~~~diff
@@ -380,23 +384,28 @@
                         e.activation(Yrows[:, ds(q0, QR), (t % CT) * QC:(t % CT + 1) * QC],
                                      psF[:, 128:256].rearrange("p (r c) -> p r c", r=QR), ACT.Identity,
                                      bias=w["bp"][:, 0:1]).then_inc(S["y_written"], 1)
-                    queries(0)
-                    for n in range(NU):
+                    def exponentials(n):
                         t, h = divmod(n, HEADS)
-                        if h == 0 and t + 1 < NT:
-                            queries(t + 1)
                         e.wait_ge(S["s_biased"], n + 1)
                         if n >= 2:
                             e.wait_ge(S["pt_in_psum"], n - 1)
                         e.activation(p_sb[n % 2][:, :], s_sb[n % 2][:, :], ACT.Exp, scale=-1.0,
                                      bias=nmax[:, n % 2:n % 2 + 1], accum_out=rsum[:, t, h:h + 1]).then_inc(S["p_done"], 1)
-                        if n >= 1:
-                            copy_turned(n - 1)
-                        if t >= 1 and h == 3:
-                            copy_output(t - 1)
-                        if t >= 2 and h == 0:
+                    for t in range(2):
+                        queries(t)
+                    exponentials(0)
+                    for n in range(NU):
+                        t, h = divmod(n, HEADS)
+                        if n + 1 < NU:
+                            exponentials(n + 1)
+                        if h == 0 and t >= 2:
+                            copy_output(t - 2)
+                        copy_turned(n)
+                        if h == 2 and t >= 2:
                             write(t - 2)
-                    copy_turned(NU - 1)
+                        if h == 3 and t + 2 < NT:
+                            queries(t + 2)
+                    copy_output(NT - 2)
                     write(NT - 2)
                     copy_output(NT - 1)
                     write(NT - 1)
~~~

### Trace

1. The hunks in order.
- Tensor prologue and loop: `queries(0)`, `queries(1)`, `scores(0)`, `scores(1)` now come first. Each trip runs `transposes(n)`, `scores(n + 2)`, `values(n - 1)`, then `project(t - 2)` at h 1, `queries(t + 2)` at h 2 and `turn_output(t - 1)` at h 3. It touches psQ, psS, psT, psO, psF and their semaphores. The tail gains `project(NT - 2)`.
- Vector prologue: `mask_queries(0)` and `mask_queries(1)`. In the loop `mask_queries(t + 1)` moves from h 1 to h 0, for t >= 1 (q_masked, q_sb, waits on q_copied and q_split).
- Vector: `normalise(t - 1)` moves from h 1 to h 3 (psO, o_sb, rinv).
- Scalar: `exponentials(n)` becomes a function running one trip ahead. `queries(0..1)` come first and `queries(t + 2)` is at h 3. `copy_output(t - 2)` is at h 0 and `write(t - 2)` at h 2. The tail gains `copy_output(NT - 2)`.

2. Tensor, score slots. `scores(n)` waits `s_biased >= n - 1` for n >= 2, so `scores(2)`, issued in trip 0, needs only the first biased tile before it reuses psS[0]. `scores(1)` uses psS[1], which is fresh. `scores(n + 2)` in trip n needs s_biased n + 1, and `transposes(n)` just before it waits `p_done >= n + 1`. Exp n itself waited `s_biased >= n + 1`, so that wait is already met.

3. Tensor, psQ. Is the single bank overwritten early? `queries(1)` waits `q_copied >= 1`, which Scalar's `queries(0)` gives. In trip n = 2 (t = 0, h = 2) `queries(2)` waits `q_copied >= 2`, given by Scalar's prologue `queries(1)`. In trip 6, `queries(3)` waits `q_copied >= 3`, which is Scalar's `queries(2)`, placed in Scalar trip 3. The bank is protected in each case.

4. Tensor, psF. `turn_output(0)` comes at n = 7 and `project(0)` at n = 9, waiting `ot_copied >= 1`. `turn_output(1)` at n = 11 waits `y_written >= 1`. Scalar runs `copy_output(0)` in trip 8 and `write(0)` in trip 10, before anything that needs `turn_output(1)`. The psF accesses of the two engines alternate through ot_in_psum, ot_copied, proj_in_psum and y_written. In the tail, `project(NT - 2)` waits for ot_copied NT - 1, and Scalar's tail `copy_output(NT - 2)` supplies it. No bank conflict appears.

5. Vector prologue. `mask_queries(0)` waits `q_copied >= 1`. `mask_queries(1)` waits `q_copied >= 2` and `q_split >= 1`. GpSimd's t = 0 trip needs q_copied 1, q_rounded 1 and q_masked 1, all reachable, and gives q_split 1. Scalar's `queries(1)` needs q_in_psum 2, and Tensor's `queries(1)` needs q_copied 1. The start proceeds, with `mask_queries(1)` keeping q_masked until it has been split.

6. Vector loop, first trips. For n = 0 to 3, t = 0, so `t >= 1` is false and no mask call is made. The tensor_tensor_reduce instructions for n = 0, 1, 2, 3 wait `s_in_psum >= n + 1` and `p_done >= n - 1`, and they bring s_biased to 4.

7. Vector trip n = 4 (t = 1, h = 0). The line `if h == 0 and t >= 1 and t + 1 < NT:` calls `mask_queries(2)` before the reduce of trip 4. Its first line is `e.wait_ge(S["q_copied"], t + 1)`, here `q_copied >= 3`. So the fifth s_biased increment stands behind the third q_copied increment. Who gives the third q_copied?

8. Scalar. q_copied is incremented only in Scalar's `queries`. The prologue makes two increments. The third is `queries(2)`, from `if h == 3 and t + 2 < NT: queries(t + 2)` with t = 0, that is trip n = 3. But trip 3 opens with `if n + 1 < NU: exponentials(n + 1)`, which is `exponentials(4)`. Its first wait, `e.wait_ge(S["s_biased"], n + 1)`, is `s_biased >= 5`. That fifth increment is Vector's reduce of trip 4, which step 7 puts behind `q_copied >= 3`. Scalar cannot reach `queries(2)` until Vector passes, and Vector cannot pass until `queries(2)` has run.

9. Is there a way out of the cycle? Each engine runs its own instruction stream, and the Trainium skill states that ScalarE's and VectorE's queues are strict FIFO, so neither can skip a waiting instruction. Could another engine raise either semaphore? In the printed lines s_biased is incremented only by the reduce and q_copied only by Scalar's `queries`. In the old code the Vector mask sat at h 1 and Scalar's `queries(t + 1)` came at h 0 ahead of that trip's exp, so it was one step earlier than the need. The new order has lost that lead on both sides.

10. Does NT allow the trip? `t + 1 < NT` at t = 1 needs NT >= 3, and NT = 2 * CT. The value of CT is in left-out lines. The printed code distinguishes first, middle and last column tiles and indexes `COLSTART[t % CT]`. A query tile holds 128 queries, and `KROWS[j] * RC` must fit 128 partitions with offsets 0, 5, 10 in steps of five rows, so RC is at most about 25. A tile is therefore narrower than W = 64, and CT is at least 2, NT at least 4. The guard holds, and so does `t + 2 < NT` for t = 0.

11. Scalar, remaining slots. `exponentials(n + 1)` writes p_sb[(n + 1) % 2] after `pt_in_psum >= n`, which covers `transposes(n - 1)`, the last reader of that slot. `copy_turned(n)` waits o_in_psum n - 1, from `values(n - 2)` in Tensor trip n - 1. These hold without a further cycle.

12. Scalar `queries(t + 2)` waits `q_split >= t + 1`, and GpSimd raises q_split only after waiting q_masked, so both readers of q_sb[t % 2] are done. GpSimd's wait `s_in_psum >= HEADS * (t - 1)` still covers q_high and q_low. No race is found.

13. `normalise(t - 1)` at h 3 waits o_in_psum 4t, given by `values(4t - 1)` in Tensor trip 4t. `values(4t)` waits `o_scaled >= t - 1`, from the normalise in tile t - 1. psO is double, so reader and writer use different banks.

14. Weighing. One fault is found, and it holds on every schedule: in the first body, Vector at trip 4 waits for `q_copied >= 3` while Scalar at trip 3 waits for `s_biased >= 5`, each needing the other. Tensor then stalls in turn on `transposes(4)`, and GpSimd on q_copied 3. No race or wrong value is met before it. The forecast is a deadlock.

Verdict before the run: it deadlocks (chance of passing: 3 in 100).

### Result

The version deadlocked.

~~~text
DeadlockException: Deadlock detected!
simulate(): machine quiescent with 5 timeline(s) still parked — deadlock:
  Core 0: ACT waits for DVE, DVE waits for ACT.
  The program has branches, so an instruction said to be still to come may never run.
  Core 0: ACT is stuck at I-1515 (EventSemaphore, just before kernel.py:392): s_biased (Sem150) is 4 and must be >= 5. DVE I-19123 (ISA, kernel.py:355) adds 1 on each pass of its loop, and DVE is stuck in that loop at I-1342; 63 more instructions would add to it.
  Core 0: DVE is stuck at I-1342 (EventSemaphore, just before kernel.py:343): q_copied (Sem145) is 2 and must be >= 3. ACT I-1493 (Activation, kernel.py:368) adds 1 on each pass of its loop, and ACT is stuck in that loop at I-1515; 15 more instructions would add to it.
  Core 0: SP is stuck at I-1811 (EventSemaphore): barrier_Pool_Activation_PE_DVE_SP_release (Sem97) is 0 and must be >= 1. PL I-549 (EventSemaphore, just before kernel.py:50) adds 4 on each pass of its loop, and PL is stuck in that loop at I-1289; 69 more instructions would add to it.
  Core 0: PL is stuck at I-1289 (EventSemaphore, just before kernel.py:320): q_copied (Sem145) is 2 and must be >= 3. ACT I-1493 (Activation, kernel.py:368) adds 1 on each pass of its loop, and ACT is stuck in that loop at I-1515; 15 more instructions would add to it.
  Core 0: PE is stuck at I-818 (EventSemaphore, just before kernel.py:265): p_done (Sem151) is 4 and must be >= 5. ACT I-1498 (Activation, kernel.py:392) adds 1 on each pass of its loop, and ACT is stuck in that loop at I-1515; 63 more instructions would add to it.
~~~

Exercise prompt: Look back at the data above. Transcribe exactly the lines starting at the line that contains "Core 0: ACT waits" and ending at the line that contains "The program has".

Exercise response:
  Core 0: ACT waits for DVE, DVE waits for ACT.
  The program has branches, so an instruction said to be still to come may never run.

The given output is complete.